Гокудера задумался снова. Если вот так ставить вопрос… Этот парень притягивал непонятностью того, что творится у него в голове. Его лёгкой оторванностью от нормы. А ещё – его особый взгляд на фото, увлечённость старинными вещами, которую хотелось если не разделить, то хотя бы поучаствовать. Он мыслил совершенно по-другому, поэтому вместе они могли решить почти любую задачу. Вспоминая это, Хаято помрачнел, ему стало больно и страшно, что всё это упущено. Парень залпом осушил бокал и только потом заметил, что Рокудо уже заказал ещё пару, почти опустошив свой.
– Да, он…
– "Да" – достаточно. Не обязательно рассказывать мне абсолютно всё, что творится у тебя в голове, Гокудера-кун. Это для близких.

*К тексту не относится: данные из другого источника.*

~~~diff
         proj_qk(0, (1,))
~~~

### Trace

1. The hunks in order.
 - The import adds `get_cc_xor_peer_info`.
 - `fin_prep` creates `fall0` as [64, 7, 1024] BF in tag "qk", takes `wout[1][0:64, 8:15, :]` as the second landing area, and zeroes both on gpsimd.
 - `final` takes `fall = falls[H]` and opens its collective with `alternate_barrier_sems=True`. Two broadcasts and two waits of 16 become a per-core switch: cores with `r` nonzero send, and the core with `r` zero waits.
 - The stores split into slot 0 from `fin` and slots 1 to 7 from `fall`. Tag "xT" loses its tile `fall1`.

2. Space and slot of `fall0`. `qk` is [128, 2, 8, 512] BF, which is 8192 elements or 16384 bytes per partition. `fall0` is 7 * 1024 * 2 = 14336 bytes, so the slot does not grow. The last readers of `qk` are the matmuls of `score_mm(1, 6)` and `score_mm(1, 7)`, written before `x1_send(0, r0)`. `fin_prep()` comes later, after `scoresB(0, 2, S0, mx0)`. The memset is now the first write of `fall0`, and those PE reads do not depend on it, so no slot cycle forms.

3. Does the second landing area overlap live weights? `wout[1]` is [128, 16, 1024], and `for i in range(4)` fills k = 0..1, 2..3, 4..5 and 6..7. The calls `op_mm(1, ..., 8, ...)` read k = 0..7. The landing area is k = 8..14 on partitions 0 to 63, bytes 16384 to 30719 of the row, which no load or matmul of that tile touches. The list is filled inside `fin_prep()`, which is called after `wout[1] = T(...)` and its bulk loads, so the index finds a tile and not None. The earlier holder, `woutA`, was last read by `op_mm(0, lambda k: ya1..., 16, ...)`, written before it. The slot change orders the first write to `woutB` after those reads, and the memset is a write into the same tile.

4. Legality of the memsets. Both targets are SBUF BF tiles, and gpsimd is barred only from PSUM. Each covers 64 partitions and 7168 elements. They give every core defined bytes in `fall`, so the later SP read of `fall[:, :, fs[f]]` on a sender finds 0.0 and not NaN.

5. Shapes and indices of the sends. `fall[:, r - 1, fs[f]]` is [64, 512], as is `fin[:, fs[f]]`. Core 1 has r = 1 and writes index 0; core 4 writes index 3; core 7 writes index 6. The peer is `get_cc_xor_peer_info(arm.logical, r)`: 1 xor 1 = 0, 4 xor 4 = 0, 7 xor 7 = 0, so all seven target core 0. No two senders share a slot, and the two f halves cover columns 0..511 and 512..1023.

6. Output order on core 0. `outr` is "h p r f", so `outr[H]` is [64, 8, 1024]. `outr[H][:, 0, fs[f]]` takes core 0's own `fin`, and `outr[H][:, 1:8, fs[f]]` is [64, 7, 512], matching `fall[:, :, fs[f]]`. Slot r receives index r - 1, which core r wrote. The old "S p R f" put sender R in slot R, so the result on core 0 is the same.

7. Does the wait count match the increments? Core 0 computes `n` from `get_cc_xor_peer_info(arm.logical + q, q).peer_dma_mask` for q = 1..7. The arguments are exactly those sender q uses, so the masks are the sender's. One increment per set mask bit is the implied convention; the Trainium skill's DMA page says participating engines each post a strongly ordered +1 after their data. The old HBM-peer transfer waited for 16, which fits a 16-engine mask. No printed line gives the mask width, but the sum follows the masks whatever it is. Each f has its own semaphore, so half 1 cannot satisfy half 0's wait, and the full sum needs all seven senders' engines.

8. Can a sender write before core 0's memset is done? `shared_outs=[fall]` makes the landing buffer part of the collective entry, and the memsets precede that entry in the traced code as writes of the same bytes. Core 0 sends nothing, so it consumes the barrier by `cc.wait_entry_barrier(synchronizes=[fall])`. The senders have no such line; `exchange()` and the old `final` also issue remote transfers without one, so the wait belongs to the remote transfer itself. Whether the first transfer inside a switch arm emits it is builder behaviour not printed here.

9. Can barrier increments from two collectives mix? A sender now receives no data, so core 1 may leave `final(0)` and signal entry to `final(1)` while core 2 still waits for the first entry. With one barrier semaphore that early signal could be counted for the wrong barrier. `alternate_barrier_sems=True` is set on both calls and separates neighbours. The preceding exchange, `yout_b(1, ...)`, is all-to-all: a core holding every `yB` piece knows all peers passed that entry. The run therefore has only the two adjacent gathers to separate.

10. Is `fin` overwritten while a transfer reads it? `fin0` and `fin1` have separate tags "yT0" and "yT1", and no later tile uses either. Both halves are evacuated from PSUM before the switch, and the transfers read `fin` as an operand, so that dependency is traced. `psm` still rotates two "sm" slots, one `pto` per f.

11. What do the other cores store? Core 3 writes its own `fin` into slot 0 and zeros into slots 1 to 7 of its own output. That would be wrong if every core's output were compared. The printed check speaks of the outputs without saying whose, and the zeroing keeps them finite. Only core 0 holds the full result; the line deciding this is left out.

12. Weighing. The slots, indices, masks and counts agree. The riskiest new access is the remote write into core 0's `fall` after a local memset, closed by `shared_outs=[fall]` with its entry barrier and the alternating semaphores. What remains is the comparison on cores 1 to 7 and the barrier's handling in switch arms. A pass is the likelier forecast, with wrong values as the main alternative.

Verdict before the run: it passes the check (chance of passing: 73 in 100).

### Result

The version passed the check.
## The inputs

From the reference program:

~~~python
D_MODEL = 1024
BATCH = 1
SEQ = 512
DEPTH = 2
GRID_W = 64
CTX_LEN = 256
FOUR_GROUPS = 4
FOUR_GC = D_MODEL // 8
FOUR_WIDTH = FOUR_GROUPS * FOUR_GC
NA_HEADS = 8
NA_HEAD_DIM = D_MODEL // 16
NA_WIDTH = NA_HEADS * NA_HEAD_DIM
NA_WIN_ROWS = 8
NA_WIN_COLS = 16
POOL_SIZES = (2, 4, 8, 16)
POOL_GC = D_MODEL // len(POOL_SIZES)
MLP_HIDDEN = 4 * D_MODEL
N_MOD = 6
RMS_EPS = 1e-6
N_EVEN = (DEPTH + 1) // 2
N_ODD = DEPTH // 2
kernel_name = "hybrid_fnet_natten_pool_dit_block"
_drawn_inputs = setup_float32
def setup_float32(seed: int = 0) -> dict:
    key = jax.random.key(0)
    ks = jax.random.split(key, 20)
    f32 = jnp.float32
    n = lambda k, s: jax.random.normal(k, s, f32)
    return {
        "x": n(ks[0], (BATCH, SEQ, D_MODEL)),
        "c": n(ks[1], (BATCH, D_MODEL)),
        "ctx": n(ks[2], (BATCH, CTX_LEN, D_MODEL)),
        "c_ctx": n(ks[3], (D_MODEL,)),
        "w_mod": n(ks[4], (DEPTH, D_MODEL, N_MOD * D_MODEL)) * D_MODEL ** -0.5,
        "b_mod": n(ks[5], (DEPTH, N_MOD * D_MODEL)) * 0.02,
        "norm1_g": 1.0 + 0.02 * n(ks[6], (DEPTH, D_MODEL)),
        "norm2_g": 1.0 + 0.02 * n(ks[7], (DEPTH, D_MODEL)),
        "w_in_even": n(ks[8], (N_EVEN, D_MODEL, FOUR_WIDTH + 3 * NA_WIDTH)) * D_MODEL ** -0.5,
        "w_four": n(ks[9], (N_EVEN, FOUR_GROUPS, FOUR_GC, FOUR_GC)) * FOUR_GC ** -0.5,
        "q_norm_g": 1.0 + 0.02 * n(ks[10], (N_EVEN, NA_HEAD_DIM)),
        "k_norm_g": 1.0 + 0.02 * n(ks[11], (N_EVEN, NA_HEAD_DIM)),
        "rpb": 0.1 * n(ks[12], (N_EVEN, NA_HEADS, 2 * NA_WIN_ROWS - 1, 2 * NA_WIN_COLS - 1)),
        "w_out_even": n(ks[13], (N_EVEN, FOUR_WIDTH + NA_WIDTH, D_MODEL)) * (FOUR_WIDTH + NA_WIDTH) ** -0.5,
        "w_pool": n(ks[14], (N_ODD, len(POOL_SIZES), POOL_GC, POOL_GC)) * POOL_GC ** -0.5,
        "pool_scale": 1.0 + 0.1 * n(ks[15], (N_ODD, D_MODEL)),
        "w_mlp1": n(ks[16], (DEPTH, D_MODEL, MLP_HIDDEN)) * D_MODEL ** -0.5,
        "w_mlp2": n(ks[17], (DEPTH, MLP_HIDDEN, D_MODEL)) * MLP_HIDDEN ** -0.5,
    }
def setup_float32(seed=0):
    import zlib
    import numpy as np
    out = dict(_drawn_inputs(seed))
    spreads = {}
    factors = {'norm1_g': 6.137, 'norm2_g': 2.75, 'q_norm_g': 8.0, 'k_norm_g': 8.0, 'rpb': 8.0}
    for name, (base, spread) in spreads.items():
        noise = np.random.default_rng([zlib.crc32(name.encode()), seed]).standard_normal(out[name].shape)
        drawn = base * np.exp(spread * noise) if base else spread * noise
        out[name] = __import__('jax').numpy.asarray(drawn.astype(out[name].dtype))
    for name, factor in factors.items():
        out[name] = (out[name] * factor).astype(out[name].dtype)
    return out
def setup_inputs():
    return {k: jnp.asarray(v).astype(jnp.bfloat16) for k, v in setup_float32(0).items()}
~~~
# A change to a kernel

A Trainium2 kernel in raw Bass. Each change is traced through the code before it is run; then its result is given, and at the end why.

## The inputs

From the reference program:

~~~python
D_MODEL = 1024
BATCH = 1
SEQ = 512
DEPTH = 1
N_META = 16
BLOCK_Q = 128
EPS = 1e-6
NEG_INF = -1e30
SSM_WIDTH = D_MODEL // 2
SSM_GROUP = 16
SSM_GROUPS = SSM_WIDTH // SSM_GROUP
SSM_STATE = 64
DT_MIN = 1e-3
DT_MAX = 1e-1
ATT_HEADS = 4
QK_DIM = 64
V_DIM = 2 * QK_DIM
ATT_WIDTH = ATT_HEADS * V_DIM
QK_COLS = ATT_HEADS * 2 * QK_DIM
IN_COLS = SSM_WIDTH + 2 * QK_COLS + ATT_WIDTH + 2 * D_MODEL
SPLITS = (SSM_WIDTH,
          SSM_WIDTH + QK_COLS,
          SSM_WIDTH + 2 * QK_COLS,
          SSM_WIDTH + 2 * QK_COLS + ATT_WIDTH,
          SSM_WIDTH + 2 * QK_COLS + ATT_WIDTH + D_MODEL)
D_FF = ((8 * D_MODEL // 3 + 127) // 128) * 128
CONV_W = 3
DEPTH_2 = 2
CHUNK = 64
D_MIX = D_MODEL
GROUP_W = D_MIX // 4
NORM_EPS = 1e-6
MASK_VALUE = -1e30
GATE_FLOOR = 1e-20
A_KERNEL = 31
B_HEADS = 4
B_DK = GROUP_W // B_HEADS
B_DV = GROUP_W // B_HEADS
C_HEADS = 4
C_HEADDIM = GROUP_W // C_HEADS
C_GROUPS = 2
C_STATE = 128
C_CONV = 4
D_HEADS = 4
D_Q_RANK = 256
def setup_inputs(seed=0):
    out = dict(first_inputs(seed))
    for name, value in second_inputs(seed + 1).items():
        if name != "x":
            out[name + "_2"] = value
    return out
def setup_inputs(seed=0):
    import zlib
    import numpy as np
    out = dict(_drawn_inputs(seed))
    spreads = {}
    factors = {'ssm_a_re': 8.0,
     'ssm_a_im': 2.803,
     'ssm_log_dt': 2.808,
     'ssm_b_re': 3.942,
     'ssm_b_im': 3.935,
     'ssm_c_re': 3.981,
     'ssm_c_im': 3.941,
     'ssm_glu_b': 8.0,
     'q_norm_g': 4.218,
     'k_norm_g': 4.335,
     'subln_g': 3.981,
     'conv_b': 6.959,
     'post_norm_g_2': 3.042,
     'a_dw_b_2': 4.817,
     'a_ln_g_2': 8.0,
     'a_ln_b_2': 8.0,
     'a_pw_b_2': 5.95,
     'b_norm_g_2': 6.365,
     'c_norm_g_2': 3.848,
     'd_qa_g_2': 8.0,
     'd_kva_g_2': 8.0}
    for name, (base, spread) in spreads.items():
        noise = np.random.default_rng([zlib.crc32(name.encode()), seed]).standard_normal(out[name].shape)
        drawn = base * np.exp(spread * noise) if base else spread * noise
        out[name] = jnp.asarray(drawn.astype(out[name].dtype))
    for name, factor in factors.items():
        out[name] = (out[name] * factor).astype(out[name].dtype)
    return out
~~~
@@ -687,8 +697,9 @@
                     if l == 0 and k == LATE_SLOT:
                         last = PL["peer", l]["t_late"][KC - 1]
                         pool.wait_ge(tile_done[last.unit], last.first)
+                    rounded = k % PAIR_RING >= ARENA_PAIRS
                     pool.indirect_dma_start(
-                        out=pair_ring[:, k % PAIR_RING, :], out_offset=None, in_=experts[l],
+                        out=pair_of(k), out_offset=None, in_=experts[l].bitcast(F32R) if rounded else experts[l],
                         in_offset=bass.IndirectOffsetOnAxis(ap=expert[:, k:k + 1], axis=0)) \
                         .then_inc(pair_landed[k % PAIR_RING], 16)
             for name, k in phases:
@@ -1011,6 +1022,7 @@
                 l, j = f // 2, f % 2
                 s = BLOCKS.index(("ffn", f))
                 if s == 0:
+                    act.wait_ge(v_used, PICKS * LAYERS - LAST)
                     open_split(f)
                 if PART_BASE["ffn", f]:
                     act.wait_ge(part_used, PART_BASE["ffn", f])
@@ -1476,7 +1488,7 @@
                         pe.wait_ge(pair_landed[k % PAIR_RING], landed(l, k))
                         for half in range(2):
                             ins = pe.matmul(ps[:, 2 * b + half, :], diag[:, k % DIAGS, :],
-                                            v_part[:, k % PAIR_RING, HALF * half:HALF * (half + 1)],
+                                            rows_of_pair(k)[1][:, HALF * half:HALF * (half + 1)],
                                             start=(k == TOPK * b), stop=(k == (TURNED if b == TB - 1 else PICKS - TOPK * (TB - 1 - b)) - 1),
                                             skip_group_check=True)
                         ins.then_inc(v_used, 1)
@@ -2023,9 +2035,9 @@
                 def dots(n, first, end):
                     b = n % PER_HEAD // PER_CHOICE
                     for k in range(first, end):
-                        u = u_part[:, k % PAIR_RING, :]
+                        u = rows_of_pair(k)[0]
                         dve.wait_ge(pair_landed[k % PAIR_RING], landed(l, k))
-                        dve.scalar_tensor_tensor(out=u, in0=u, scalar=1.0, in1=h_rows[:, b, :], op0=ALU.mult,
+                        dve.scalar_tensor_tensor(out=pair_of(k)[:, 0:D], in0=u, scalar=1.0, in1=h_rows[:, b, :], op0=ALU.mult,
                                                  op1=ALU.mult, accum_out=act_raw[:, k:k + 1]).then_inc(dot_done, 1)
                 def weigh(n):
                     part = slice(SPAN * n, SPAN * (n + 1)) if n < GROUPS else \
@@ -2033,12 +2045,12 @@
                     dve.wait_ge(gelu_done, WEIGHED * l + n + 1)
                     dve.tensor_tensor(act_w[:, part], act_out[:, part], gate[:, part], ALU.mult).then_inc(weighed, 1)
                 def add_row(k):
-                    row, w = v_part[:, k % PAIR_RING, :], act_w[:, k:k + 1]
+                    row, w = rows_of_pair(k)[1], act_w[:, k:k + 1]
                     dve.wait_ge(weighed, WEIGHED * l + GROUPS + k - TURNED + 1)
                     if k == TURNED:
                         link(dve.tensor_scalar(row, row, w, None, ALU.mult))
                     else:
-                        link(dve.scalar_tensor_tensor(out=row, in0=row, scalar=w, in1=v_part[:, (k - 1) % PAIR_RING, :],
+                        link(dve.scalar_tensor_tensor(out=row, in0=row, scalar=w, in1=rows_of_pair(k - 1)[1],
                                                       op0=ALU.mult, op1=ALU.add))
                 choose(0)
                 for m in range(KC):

Гокудера словно пощёчину получил, но ему удалось проглотить эту тираду. Есть грани, которые нельзя переходить – и у Мукуро тоже. Он прав, защищая её.
– Я думал, тебе нравится узнавать о других всё.
– Ку-фу-фу, да, это удобно. Раскрывать других, не раскрываясь взамен. Людям начинает казаться, что я сильнее и мудрее них.
– Какой же ты… – Хаято стиснул зубы и тихо ударил кулаками по столу. – Как они все тебя терпят?
– Вопрос не “как?”, а “почему?”. Почему ты меня терпишь, когда тебе уже давно хочется послать меня подальше? Ответь себе на него – поймёшь и их.
Бармен поставил на стойку ещё одну порцию выпивки. Хаято с непривычки и от ускоренного злостью кровообращения захмелел ещё от первой.
– Ананас, у тебя вообще есть люди, которым ты можешь открыться? Мне начинает казаться, что быть загадкой для всех тебе нравится гораздо больше.
– Оя-оя, ты мне льстишь. У меня просто иначе не получается.
Хаято подозрительно посмотрел на Мукуро, а тот лишь тихо посмеялся и поднял бокал для следующего тоста.
– За близких, Гокудера-кун. За тех, кого страшно потерять.
За следующим глотком спиртного последовали разговоры ни о чём: оба травили байки и рассказывали истории из прошлого. Рокудо почувствовал уверенность в своих поступках и силу двигаться дальше, а Гокудере ещё о многом предстояло подумать.